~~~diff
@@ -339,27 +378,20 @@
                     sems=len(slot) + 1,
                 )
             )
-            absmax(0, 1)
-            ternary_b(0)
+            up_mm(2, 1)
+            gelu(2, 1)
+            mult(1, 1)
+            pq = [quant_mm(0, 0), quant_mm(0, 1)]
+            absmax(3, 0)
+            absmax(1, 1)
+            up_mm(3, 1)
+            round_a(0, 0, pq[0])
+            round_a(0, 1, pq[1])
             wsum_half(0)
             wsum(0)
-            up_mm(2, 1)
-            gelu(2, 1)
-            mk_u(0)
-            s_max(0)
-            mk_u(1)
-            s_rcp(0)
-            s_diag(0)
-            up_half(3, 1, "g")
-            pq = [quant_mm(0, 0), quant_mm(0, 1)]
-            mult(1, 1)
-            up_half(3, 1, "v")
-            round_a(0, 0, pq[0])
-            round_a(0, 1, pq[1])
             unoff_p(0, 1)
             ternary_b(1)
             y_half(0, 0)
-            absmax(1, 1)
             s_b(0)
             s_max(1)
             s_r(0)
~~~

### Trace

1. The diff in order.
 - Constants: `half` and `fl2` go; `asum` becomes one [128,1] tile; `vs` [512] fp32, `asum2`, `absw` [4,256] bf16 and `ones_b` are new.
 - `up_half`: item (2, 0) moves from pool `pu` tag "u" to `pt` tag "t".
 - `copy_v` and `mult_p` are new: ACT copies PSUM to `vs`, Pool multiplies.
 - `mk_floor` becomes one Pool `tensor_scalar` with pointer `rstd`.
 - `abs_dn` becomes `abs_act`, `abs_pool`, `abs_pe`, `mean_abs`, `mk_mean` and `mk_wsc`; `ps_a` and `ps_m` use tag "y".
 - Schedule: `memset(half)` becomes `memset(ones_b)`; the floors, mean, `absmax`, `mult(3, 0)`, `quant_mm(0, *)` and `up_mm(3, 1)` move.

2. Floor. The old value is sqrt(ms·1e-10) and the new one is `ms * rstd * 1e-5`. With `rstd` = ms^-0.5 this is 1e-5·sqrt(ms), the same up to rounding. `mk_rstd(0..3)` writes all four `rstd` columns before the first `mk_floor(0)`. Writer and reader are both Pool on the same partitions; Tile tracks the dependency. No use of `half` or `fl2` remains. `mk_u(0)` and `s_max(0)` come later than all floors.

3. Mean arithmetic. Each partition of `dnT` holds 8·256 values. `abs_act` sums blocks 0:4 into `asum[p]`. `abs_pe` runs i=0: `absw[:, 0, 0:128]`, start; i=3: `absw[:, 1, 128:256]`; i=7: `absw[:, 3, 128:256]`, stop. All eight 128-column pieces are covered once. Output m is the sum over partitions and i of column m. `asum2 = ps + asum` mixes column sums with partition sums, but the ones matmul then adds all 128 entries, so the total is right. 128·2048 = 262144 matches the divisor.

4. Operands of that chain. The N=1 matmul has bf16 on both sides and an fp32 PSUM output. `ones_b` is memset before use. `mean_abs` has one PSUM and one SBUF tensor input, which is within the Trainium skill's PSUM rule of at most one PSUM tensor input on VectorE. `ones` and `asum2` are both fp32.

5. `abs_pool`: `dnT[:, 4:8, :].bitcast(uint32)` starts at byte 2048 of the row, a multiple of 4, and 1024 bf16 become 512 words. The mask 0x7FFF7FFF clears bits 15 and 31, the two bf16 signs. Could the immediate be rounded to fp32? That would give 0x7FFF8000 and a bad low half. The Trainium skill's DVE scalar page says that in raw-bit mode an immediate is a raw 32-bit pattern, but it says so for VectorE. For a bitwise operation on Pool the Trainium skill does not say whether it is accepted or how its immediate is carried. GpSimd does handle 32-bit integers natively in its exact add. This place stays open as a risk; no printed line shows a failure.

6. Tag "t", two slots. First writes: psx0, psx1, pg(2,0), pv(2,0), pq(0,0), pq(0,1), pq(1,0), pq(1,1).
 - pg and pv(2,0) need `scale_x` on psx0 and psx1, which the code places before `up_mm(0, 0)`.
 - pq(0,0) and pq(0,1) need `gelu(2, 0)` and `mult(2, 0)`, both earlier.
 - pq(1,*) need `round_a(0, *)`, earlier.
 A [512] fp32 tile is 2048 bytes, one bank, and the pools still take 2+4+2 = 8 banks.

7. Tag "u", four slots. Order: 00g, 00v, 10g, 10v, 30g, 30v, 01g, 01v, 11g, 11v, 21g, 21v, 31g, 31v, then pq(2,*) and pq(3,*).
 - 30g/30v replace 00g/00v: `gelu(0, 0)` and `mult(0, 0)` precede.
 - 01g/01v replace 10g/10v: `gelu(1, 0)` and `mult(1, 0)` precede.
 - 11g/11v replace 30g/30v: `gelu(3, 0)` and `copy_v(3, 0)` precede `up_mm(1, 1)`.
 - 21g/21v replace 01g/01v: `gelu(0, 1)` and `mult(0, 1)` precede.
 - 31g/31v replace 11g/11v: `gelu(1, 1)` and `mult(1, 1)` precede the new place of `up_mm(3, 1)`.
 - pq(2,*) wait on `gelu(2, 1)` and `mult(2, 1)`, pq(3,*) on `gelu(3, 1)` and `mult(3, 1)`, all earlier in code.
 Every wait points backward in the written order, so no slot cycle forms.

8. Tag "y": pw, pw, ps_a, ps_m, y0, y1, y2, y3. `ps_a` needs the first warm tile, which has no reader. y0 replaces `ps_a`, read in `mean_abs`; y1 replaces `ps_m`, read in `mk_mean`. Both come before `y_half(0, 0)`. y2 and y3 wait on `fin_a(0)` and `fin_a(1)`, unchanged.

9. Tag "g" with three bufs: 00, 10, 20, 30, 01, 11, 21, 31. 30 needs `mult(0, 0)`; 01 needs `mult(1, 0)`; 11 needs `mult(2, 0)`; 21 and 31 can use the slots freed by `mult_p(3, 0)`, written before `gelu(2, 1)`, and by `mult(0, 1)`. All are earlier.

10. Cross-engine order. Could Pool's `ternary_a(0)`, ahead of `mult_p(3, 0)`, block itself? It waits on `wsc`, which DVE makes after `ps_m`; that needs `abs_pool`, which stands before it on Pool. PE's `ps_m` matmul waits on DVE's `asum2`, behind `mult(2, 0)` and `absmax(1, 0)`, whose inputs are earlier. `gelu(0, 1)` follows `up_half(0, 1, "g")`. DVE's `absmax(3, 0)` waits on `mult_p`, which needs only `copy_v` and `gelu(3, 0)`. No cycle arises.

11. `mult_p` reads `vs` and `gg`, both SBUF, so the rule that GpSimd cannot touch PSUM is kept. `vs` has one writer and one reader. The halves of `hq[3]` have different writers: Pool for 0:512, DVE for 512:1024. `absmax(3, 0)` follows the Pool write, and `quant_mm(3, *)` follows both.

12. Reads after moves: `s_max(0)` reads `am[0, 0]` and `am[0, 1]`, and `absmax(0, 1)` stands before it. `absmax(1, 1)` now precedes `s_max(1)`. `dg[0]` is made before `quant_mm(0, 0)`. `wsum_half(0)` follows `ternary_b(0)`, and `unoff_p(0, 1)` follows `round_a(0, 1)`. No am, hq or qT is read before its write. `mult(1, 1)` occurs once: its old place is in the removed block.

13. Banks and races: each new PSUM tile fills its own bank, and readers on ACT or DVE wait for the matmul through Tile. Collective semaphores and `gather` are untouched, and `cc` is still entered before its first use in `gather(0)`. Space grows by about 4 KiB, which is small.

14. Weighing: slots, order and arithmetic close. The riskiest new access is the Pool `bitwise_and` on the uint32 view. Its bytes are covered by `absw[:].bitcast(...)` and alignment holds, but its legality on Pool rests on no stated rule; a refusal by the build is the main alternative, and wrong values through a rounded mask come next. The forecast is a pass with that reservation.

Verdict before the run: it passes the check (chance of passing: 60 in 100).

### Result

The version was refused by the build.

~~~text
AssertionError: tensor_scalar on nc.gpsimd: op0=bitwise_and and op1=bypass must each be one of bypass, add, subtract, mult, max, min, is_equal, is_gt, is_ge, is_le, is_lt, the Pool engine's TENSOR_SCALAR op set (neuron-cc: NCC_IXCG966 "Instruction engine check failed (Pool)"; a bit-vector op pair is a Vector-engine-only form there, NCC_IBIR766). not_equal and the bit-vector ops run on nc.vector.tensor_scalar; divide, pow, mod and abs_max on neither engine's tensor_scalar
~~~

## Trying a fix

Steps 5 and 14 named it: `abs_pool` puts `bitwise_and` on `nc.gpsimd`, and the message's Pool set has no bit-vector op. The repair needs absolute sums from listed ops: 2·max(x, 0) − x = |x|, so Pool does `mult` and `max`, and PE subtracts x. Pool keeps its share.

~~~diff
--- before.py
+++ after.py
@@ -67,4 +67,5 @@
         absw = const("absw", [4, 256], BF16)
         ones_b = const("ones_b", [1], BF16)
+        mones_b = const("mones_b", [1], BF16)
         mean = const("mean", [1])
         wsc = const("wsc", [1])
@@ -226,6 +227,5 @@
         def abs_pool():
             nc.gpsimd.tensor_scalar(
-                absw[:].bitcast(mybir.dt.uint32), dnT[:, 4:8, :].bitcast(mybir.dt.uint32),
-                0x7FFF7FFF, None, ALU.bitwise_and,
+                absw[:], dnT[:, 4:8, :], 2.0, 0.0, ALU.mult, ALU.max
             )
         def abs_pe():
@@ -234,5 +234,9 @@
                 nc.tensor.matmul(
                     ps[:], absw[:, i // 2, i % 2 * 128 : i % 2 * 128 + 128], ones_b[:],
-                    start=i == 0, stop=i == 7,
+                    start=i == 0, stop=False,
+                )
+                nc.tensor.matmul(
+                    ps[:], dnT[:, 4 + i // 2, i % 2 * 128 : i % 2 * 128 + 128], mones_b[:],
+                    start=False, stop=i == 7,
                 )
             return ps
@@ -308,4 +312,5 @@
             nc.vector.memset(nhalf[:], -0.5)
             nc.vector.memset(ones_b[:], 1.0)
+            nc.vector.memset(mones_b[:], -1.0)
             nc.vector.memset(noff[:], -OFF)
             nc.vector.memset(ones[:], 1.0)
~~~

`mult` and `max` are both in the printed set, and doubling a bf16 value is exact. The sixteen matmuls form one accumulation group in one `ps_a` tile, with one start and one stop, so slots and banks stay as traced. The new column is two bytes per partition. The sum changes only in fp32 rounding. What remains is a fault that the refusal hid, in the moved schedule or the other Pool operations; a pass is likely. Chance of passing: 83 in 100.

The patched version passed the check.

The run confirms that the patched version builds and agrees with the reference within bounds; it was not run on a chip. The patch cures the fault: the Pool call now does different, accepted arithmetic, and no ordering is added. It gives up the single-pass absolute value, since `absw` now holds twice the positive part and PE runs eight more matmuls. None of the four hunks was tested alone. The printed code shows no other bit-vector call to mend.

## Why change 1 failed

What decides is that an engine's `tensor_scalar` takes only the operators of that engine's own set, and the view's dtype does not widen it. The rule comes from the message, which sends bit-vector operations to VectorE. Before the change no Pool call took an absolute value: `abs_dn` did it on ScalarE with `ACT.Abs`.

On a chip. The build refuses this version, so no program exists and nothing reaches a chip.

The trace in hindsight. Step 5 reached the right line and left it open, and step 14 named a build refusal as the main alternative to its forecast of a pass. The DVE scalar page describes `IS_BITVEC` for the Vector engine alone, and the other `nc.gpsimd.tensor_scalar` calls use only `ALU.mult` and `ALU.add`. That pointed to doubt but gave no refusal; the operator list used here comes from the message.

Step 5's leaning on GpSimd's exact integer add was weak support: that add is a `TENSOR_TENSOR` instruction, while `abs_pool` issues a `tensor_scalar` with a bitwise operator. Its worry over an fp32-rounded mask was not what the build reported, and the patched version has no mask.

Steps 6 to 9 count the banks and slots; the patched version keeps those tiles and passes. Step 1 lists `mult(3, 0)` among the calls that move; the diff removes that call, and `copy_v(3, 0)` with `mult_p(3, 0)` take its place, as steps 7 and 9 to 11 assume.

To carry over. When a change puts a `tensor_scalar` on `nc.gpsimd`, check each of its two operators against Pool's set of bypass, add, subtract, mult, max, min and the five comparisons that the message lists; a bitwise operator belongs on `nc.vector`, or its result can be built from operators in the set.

▶ _Aim of the task_
Scanning the data above, copy out every line where "Could" is found.

▶ _Task solution_
5. `abs_pool`: `dnT[:, 4:8, :].bitcast(uint32)` starts at byte 2048 of the row, a multiple of 4, and 1024 bf16 become 512 words. The mask 0x7FFF7FFF clears bits 15 and 31, the two bf16 signs. Could the immediate be rounded to fp32? That would give 0x7FFF8000 and a bad low half. The Trainium skill's DVE scalar page says that in raw-bit mode an immediate is a raw 32-bit pattern, but it says so for VectorE. For a bitwise operation on Pool the Trainium skill does not say whether it is accepted or how its immediate is carried. GpSimd does handle 32-bit integers natively in its exact add. This place stays open as a risk; no printed line shows a failure.
10. Cross-engine order. Could Pool's `ternary_a(0)`, ahead of `mult_p(3, 0)`, block itself? It waits on `wsc`, which DVE makes after `ps_m`; that needs `abs_pool`, which stands before it on Pool. PE's `ps_m` matmul waits on DVE's `asum2`, behind `mult(2, 0)` and `absmax(1, 0)`, whose inputs are earlier. `gelu(0, 1)` follows `up_half(0, 1, "g")`. DVE's `absmax(3, 0)` waits on `mult_p`, which needs only `copy_v` and `gelu(3, 0)`. No cycle arises.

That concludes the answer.